Большая часть иммигрантов давно разъехалась по регионам Германии и укоренилась. Представители второго поколения турецких мигрантов претендуют на то, чтобы считаться коренными жителями, и внушают уважение, как, например, комик Бюлент Сейран со своим безупречным мангеймским акцентом. Юмористические и развлекательные телешоу – прекрасный путь к успеху, но чем еще мигранты могут привлечь к себе симпатию общества? Что объединяет их с принимающей страной кроме пространства, в котором они живут? Есть ли музеи, представляющие их истории, или памятники и другие символы их присутствия в публичном пространстве? Какие истории, принесенные с собой или пережитые мигрантами, находят отклик у их соседей? Только когда публичное пространство и национальная память обогатятся подобными историями, понятие родины станет более разнообразным и многоголосым. Родина воспринимается и передается многообразно: не только в ландшафте и архитектуре, но и в многочисленных культурных практиках, которые можно перенести через границы – язык, рассказы, стихи, молитвы, рецепты, картины или музыка. Ландшафт и архитектурная среда остаются на прежнем месте, но другим «подаркам» всегда найдется место на новой родине. Тогда «новая родина» – это пространство совместного проживания, сообща воспринимаемое как родина.
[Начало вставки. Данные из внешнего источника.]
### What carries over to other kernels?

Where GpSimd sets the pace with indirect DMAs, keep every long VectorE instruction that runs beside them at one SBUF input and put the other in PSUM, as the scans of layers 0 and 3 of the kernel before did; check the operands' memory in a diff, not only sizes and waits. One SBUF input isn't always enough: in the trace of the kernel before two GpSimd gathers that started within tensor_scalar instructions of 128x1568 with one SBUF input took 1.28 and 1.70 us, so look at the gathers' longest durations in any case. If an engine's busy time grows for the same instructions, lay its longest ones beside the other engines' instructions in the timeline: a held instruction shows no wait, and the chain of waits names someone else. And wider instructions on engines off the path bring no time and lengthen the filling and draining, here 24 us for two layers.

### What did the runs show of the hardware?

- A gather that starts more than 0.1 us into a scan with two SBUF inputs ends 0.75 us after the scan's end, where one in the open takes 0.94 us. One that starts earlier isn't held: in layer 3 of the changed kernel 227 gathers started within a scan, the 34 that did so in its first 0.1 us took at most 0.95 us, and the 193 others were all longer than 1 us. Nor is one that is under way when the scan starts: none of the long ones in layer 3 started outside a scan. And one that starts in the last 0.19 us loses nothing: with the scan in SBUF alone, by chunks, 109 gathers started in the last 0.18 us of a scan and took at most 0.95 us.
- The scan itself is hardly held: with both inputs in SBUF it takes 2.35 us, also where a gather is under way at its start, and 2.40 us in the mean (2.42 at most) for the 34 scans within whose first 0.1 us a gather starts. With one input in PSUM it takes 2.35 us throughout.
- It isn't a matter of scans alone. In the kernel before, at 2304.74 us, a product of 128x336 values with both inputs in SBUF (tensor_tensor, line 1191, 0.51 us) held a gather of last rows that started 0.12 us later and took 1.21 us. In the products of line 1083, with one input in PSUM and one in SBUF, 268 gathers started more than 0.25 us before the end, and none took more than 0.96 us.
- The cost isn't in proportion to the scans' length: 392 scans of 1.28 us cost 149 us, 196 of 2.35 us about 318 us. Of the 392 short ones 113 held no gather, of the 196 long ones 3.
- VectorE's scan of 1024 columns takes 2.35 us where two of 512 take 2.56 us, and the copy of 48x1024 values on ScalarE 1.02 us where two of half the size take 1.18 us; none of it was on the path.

Подорвать новое понятие родины может сосредоточенность на локальном и региональном – на городе, регионе или местности. Если политика определяет политическое пространство абстрактного государства и абстрактной нации сверху, то жители обживают, обустраивают и формируют пространство своего совместного проживания преимущественно сами, наделяя его смыслами и значением снизу. Своими поступками, отношениями, инициативами и планами они перформативно воссоздают родину, исключая или включая в нее других, и это подразумевает вступаться друг за друга, оказывать доверие и уважение друг ко другу, опробовать новые формы совместной жизни. Все, что вмещает слово «родина», в конечном счете определяется на месте. Поэтому родина всегда перестраивается.
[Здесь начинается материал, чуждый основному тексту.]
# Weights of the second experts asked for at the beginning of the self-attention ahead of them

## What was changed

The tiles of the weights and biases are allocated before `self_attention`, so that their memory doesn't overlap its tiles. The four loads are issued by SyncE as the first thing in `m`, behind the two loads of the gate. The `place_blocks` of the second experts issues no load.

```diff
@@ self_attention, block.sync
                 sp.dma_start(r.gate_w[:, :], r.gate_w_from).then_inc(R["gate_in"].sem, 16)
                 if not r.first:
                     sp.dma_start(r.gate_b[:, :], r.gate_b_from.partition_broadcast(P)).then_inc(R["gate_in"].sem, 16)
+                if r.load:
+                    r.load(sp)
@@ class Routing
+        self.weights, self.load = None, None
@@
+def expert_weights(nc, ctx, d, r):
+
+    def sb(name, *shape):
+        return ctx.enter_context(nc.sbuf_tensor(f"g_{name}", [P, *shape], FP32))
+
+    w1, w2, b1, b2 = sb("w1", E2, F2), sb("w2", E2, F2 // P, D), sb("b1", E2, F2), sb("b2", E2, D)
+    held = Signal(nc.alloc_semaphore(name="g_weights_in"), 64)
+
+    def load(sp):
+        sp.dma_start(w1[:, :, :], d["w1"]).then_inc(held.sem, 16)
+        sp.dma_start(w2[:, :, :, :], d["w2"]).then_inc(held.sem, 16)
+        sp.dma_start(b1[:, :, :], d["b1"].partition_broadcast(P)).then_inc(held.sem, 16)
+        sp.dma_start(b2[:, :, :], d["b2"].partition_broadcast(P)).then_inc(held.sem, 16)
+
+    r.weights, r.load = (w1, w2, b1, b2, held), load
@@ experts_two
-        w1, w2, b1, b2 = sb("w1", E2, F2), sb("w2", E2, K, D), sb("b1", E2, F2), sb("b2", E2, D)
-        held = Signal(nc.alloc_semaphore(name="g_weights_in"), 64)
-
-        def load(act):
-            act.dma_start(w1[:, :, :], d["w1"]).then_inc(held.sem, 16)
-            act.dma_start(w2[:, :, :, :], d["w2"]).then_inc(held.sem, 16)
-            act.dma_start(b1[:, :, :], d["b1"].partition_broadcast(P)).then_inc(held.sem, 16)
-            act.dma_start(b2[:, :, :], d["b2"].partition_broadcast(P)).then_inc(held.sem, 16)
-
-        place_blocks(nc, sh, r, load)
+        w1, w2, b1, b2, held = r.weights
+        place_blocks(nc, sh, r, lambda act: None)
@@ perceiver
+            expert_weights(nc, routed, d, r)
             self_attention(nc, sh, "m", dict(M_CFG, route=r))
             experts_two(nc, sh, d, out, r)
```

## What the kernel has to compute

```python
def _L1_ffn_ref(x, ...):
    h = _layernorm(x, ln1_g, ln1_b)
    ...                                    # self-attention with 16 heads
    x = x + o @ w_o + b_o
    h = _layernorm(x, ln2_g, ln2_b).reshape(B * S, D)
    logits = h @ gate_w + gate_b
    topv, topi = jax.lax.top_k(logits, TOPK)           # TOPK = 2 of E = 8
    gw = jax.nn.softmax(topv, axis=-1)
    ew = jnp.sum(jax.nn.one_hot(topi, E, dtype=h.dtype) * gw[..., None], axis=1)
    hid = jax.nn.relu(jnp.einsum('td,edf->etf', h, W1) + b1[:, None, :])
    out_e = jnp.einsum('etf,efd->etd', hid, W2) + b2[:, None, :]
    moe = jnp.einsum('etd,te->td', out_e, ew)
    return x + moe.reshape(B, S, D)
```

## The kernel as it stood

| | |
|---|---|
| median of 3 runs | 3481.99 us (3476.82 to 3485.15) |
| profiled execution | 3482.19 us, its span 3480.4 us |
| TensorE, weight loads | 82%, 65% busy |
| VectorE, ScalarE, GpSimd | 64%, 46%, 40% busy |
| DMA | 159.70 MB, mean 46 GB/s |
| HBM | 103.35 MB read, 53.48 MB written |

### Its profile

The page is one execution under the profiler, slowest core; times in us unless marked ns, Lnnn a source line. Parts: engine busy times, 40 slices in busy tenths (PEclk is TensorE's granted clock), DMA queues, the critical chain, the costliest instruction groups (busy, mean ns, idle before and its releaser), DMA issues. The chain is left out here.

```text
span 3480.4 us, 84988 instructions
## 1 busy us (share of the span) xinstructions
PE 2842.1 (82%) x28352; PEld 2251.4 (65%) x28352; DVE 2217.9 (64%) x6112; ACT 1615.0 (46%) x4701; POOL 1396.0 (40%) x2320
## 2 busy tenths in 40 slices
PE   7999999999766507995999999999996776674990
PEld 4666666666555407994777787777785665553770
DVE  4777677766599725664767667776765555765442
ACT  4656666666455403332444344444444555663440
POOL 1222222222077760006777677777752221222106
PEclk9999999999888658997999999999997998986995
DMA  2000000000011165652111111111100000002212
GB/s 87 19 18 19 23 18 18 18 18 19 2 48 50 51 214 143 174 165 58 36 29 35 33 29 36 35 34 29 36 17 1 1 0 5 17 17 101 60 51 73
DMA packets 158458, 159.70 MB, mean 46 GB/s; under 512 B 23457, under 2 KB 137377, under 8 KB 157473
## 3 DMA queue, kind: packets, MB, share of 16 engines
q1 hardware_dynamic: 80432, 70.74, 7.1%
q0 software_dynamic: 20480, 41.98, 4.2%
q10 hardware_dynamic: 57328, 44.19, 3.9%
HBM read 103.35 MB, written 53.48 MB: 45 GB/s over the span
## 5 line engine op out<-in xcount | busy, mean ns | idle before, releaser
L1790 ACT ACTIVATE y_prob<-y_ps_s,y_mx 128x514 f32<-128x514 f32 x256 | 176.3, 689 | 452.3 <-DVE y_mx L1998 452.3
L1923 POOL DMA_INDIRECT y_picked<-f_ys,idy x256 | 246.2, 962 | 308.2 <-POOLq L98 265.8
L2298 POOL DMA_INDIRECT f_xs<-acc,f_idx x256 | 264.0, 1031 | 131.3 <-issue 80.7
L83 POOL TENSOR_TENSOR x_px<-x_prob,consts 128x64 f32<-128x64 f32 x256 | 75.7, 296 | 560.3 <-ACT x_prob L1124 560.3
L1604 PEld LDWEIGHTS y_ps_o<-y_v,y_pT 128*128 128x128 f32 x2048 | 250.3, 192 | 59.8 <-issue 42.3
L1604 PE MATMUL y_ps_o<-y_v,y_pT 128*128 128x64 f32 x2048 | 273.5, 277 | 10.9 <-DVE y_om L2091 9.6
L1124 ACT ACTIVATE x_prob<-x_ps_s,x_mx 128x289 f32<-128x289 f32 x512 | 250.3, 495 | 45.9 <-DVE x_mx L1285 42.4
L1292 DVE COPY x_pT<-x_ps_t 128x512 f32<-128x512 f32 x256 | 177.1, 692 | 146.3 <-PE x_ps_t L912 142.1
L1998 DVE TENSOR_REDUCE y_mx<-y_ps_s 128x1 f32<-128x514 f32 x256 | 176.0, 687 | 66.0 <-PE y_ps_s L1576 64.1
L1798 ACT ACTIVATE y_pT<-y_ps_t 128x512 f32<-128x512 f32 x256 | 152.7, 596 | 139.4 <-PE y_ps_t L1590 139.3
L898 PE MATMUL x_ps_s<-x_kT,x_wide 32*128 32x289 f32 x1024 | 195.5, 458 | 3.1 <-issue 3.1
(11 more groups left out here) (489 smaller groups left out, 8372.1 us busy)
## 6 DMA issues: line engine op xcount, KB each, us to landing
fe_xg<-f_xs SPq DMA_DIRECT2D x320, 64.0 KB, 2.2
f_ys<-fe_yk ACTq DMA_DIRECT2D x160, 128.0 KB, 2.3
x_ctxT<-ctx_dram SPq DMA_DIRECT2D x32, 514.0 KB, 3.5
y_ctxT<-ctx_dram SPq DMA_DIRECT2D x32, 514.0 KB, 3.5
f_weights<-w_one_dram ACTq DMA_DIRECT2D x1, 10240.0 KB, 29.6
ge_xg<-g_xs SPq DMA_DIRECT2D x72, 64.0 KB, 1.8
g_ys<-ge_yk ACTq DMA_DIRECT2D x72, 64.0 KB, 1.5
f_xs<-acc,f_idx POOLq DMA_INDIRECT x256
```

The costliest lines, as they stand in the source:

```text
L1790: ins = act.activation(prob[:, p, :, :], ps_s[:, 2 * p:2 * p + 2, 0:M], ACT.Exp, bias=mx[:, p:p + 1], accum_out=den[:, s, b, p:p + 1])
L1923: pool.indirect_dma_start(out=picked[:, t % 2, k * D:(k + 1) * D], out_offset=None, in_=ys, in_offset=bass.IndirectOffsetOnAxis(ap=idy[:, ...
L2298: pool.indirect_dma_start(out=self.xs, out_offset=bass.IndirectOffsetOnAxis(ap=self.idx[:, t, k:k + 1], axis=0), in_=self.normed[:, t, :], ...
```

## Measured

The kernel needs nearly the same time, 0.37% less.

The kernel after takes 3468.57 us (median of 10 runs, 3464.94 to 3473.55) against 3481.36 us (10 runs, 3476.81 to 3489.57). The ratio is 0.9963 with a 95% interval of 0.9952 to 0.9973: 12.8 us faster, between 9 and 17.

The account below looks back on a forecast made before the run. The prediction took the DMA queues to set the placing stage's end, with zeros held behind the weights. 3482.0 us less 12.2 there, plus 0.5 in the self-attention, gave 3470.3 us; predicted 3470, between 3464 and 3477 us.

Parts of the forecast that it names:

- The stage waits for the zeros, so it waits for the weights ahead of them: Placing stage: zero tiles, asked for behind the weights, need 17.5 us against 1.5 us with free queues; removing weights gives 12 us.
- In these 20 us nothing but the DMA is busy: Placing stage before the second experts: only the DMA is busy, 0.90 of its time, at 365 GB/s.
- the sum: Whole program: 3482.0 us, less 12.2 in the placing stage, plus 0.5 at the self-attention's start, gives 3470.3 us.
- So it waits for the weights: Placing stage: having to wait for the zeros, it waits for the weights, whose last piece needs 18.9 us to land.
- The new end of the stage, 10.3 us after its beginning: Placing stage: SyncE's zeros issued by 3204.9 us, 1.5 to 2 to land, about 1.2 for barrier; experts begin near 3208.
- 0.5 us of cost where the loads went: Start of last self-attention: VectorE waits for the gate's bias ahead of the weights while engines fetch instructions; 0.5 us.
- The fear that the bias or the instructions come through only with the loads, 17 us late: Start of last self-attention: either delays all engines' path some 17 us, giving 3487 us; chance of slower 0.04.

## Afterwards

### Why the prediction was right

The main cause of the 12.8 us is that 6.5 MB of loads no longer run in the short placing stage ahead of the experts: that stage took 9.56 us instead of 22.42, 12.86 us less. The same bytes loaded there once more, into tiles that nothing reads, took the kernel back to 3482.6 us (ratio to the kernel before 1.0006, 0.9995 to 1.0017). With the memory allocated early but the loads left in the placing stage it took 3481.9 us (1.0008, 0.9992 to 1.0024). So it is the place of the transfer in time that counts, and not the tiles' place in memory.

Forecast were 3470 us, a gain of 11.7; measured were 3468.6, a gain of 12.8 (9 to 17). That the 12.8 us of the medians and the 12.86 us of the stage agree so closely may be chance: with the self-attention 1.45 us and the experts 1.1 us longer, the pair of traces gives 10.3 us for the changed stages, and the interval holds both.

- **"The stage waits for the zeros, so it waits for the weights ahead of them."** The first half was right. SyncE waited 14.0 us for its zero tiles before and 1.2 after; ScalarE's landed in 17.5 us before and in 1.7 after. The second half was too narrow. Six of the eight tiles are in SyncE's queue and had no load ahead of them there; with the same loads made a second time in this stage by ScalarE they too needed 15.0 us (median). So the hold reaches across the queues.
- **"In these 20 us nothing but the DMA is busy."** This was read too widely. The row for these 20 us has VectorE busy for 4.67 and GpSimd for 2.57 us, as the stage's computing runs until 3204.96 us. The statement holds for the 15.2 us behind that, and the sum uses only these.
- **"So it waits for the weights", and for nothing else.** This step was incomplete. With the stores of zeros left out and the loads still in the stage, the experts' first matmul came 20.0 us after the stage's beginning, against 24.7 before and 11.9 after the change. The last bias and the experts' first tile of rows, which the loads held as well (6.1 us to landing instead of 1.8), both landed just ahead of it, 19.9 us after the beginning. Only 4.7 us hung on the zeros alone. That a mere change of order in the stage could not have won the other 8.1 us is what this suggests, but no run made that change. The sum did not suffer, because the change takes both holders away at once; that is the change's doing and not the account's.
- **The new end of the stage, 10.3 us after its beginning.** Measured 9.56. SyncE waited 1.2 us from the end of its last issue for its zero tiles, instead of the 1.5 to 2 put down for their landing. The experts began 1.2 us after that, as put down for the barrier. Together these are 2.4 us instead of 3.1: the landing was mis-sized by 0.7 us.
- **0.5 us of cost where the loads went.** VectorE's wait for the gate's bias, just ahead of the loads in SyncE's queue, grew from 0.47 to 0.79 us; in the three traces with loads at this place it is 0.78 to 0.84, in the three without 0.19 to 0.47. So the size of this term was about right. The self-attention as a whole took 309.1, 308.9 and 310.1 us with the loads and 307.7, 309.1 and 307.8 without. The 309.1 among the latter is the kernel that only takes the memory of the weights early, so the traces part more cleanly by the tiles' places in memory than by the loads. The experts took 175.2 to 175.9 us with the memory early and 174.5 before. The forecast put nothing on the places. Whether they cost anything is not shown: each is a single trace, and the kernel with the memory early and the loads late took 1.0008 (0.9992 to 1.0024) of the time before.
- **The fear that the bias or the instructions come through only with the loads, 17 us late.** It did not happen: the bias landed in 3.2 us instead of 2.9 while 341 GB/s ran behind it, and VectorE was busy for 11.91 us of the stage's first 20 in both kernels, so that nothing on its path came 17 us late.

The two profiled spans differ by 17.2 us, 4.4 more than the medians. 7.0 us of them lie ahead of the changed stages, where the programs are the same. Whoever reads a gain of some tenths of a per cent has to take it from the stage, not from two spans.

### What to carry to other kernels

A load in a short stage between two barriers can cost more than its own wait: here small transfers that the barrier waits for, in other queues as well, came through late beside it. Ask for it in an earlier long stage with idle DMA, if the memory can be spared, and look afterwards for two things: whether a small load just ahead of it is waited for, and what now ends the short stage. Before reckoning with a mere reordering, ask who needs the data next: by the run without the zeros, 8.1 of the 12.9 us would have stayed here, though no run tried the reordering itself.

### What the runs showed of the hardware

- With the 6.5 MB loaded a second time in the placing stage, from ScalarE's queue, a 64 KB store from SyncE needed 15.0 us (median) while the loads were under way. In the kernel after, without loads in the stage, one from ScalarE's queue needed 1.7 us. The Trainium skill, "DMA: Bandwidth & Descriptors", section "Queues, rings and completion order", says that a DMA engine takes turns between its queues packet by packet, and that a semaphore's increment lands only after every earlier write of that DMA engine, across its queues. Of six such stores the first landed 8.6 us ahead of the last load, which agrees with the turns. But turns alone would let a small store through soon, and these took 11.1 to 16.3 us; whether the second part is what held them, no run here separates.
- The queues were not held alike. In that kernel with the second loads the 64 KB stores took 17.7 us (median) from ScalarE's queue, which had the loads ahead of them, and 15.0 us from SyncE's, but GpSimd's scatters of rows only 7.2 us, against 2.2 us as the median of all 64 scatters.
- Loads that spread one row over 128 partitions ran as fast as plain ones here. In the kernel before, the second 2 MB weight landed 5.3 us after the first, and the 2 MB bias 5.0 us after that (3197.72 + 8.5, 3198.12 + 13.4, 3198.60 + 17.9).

Коронавирус и чувство общности: кризис и шанс
Что такое чувство общности?
Философу Карлу Ясперсу принадлежит фраза: «Правда есть то, что объединяет нас». Ее лучше перевернуть, чтобы правильно понять. Получится: «То, что нас объединяет, есть правда». Эта сентенция звучит повсюду, даже если ее не произносят вслух. Устанавливая монополию на собственную правду, социальные коллективы всегда воздвигали границы и выстраивали иерархии, что затрудняло общение с другими группами. Для Ясперса, напротив, правда – не имущество, которое надлежит защищать от других, а то, что можно искать и находить сообща и что таким образом создает новые связи между людьми.
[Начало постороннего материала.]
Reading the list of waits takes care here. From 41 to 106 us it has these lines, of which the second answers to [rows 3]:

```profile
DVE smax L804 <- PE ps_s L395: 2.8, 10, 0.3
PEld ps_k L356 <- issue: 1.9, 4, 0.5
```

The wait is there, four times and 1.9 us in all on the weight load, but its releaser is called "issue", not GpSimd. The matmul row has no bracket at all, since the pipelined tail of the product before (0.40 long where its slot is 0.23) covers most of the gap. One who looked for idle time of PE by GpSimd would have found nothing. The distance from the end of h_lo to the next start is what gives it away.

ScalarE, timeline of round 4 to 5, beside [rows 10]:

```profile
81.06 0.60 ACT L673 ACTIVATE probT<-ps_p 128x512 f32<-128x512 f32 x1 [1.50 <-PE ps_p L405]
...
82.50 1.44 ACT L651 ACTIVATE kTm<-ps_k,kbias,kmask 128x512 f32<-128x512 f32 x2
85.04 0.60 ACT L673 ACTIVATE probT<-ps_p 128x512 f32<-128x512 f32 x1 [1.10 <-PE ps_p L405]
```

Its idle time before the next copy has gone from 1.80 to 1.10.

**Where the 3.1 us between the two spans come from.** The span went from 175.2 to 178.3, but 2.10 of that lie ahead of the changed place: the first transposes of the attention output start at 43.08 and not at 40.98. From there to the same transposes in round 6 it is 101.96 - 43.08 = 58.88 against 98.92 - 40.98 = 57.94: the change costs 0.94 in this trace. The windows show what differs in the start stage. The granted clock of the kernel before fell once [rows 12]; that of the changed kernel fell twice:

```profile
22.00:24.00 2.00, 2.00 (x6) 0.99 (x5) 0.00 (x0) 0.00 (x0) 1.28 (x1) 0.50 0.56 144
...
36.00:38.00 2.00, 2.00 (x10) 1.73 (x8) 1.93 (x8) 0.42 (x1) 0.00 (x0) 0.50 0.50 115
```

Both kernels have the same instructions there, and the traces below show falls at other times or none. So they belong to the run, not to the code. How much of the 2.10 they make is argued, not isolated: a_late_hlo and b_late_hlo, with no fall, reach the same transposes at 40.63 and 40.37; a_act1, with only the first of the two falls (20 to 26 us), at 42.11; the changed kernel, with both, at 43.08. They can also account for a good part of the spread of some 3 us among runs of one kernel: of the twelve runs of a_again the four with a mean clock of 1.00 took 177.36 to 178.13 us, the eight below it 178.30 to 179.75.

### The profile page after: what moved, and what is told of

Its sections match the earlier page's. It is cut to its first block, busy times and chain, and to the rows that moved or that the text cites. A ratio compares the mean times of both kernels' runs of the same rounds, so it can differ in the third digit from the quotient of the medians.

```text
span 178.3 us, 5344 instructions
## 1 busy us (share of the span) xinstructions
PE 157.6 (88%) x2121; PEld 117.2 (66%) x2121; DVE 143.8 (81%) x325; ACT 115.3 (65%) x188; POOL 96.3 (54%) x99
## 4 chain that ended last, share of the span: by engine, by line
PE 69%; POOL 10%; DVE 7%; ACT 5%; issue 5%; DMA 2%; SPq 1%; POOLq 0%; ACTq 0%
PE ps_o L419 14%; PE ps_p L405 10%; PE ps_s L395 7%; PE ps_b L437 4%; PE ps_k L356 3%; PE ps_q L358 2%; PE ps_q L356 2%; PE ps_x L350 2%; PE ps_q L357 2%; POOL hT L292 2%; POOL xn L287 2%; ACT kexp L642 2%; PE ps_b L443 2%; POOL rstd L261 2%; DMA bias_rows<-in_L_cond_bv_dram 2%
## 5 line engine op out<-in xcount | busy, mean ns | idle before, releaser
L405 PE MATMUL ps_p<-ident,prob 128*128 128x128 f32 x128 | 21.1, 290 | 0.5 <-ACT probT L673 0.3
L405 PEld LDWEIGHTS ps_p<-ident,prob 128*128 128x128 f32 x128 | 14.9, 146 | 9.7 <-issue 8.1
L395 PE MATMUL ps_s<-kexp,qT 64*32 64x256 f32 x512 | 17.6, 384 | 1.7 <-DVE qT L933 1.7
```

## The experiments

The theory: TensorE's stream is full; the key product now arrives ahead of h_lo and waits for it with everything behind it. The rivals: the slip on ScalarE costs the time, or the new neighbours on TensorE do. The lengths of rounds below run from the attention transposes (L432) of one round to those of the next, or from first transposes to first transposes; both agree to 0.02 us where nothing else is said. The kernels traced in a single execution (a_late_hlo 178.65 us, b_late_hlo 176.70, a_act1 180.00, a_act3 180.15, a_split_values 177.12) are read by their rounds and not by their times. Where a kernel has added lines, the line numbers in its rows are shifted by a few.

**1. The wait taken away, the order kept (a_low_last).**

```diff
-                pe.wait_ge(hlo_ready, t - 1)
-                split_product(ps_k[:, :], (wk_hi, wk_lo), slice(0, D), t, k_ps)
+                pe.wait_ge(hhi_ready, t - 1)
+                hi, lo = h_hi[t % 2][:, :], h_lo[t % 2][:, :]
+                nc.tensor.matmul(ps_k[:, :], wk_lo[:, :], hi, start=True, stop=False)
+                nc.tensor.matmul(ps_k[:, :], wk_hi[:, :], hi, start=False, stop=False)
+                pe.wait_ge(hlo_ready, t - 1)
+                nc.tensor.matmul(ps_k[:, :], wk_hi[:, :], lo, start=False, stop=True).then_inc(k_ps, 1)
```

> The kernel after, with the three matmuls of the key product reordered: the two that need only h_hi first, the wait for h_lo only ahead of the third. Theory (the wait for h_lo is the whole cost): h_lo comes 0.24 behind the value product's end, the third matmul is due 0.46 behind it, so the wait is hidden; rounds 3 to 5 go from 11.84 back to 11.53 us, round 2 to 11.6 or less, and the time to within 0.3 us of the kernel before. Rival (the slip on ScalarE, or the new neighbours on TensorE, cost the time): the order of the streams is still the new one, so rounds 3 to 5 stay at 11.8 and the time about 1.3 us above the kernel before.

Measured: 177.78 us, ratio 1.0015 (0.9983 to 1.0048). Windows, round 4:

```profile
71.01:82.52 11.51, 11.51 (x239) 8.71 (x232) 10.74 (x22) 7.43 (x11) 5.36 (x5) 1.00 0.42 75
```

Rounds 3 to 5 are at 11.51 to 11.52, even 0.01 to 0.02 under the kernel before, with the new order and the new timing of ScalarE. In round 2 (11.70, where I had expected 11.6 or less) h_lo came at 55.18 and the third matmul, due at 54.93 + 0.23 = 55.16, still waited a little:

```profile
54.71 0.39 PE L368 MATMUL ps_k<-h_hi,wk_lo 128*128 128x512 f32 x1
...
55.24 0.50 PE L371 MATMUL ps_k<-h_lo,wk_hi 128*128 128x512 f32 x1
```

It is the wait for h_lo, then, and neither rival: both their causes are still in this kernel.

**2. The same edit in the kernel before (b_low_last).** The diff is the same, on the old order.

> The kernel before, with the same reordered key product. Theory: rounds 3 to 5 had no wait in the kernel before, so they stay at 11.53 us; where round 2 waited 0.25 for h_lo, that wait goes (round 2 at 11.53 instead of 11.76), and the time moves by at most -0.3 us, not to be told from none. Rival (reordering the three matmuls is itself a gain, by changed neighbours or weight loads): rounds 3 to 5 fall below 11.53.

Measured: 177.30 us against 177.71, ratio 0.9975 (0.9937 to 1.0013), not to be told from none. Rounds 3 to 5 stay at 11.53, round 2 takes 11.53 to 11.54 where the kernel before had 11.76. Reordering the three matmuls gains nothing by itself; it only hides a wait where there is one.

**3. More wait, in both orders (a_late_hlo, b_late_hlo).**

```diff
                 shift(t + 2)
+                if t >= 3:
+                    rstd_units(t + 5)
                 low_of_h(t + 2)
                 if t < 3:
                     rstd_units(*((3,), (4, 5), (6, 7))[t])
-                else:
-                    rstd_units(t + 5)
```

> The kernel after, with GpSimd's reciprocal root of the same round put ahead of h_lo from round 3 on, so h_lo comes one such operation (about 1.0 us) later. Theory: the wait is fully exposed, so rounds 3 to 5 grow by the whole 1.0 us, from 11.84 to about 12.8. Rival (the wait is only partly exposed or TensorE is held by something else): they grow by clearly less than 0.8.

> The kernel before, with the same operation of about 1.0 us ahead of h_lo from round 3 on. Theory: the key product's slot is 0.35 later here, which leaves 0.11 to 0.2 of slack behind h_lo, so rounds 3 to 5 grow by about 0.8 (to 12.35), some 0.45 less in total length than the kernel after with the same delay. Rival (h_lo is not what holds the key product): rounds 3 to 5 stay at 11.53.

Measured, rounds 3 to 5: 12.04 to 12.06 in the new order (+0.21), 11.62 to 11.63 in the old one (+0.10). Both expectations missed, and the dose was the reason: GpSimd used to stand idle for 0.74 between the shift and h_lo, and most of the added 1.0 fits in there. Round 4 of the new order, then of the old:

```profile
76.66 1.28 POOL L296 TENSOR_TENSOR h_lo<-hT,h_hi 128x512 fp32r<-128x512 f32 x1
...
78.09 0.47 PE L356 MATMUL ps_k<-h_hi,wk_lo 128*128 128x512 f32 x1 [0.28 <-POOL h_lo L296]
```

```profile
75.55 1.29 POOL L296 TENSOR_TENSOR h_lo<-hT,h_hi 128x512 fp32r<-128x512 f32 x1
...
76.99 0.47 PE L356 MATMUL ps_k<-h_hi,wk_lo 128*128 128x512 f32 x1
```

Чувство общности также исторически трактовалось по-разному, например как подчинение более высокой целостности, вроде «немецкой народной общности». «Ты – ничто, твой народ – это все!» – таким был популярный лозунг во времена национал-социализма. Политолог Альберт Хиршман (1915–2012) хорошо помнил эти времена. Еврей, он был вынужден в 1933 году бежать из Германии, участвовал в гражданской войне в Испании, а в годы Второй мировой войны спасал беженцев в оккупированной Франции. Он стал профессором Принстонского университета, занимался политэкономией и риторикой. К проявлениям чувства общности он относился весьма скептически, считая опасным,
когда группа людей околдована страстью или «блажью» чувства общности. Новейшая немецкая история от этого убедительно предостерегает. В годы Веймарской республики часто слышались жалобы на отсутствие тех или иных гражданских качеств, которыми общество, по тогдашним представлениям, должно было обладать. Утраченными же полагали сознание миссии, чувство сплоченности и теплоты, короче говоря, Gemeinsinn (чувство общности). Своим взлетом нацистское движение обязано не в последнюю очередь обещанием сполна удовлетворить этот сомнительный «запрос» созданием новой прочной «народной общности»[605]
.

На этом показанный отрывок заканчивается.